Abstract Background: Factors influencing excessive antimicrobial utilization in hospitalized patients remain poorly understood, particularly with the COVID-19 pandemic. Methods: In this retrospective cohort, we compared administrative data regarding antimicrobial prescriptions in hospitalized patients in South Carolina from March 2020 through September 2022. The study examined variables associated with antimicrobial use across demographics, COVID status, and length of stay, among other variables. Results: Significant relationships were seen with antimicrobial use in COVID-19 positive patients (OR 2.00, 95% Confidence Interval (CI): 1.9–2.1), young adults (OR 1.08, 95% CI: 0.99–1.12, COVID-19 positive Blacks and Hispanics (OR 1.06, 95% CI: 1.01–1.11, OR 1.05, 95% CI: 0.89–1.23), and COVID-19 positive patients with ≥2 comorbid conditions (OR 1.55, 95% CI: 1.43–1.68). Discussion: Further analysis in more than one healthcare system should explore these ecologic relationships further to understand if these are common trends to inform ongoing stewardship interventions.

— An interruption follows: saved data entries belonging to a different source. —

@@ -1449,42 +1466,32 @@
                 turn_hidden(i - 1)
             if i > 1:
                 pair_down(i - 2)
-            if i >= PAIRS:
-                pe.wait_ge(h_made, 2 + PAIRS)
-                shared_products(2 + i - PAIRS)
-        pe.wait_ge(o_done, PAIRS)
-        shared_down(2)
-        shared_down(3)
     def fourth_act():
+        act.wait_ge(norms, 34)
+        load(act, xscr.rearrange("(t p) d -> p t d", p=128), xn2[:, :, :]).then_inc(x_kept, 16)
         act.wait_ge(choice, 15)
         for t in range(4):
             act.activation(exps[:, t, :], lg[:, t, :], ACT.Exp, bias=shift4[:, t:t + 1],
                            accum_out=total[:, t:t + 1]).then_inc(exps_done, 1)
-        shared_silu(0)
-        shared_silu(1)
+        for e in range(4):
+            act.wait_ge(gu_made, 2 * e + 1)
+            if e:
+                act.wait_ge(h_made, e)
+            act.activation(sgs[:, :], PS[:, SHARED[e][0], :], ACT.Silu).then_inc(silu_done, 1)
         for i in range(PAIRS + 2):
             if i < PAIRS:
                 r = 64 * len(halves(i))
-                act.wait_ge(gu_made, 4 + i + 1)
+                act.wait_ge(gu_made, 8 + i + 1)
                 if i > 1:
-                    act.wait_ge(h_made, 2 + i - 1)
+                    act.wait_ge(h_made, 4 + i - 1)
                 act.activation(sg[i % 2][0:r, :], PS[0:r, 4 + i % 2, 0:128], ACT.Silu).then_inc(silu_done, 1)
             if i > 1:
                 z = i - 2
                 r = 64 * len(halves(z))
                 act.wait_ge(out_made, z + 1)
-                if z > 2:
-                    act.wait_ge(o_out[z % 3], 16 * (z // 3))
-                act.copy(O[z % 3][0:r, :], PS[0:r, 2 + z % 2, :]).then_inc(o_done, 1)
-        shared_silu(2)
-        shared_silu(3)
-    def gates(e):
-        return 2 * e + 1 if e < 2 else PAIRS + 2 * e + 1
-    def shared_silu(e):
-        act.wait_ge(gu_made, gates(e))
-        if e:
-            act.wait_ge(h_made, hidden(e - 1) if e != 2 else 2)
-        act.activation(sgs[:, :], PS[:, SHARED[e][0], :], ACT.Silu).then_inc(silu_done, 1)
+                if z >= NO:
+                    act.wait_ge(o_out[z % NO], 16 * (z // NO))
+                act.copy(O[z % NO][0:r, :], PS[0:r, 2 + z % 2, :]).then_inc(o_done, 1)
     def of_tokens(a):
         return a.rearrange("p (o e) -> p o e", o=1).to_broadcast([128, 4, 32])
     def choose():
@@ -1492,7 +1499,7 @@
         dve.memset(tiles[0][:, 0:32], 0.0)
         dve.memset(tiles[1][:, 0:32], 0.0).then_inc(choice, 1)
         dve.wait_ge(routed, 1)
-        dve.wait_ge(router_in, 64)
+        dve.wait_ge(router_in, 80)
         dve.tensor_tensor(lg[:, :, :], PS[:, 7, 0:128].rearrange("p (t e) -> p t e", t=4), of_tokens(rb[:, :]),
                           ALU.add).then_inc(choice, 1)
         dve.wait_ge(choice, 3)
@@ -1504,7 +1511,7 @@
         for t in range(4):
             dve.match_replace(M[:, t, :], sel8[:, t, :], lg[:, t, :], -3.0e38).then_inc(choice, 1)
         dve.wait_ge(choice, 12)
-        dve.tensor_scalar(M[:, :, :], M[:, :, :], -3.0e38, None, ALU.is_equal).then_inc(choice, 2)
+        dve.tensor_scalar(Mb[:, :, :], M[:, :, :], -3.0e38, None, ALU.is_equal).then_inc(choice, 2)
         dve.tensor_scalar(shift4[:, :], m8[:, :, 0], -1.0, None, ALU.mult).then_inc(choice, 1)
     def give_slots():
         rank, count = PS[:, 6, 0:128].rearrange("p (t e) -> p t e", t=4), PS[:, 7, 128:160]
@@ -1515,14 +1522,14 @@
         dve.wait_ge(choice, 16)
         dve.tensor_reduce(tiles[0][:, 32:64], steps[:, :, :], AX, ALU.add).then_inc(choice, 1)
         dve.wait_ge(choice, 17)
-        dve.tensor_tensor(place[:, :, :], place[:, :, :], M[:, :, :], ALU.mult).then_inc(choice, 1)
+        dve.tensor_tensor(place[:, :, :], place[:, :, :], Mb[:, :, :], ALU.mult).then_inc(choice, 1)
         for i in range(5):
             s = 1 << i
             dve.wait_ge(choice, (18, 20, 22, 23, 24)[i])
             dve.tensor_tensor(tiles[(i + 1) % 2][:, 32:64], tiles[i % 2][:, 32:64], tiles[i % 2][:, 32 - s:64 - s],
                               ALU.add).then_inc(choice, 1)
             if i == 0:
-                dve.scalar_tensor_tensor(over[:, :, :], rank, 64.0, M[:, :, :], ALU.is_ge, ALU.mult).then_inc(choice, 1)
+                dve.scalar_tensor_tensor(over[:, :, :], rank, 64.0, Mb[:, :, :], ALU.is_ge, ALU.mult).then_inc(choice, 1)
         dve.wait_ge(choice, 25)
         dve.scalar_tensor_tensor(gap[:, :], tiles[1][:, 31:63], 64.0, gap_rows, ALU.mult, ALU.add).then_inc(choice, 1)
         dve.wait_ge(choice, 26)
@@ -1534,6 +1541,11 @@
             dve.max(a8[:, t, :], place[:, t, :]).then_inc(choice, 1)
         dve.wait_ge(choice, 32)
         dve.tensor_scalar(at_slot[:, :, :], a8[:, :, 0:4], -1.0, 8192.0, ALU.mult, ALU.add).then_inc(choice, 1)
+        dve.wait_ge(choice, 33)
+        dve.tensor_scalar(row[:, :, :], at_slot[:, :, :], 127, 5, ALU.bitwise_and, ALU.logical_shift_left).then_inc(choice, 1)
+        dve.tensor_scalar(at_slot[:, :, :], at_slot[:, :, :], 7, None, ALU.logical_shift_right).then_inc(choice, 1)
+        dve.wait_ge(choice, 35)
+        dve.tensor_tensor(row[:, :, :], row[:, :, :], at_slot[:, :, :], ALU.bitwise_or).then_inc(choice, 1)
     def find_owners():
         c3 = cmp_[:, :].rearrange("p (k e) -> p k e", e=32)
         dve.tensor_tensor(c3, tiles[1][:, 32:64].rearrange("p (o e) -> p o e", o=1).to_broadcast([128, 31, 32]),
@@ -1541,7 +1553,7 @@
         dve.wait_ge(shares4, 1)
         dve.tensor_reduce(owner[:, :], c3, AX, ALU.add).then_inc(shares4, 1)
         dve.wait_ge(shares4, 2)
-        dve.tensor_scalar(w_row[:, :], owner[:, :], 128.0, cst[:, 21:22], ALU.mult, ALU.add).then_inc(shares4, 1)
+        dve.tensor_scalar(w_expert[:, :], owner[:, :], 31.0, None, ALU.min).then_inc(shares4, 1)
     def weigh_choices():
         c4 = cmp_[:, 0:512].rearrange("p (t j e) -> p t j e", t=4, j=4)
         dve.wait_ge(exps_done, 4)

2020-2022 年南卡罗来纳州医院抗菌药物使用生态分析
背景:影响住院患者过度使用抗菌药物的因素仍然知之甚少,特别是在COVID-19大流行的情况下。方法:在这一回顾性队列研究中,我们比较了2020年3月至2022年9月期间南卡罗来纳州住院患者抗菌药物处方的管理数据。该研究调查了人口统计学、COVID状态、住院时间等与抗菌药物使用相关的变量。结果:在COVID-19阳性患者(OR 2.00, 95%可信区间(CI): 1.9-2.1)、年轻人(OR 1.08, 95% CI: 0.99-1.12)、COVID-19阳性黑人和西班牙裔(OR 1.06, 95% CI: 1.01-1.11, OR 1.05, 95% CI: 0.89-1.23)和COVID-19阳性患者(OR 1.55, 95% CI: 1.43-1.68)中,抗菌药物的使用与抗菌药物的使用有显著关系。讨论:对不止一个医疗保健系统的进一步分析应该进一步探索这些生态关系,以了解这些是否为正在进行的管理干预提供信息的共同趋势。
本文章由计算机程序翻译,如有差异,请以英文原文为准。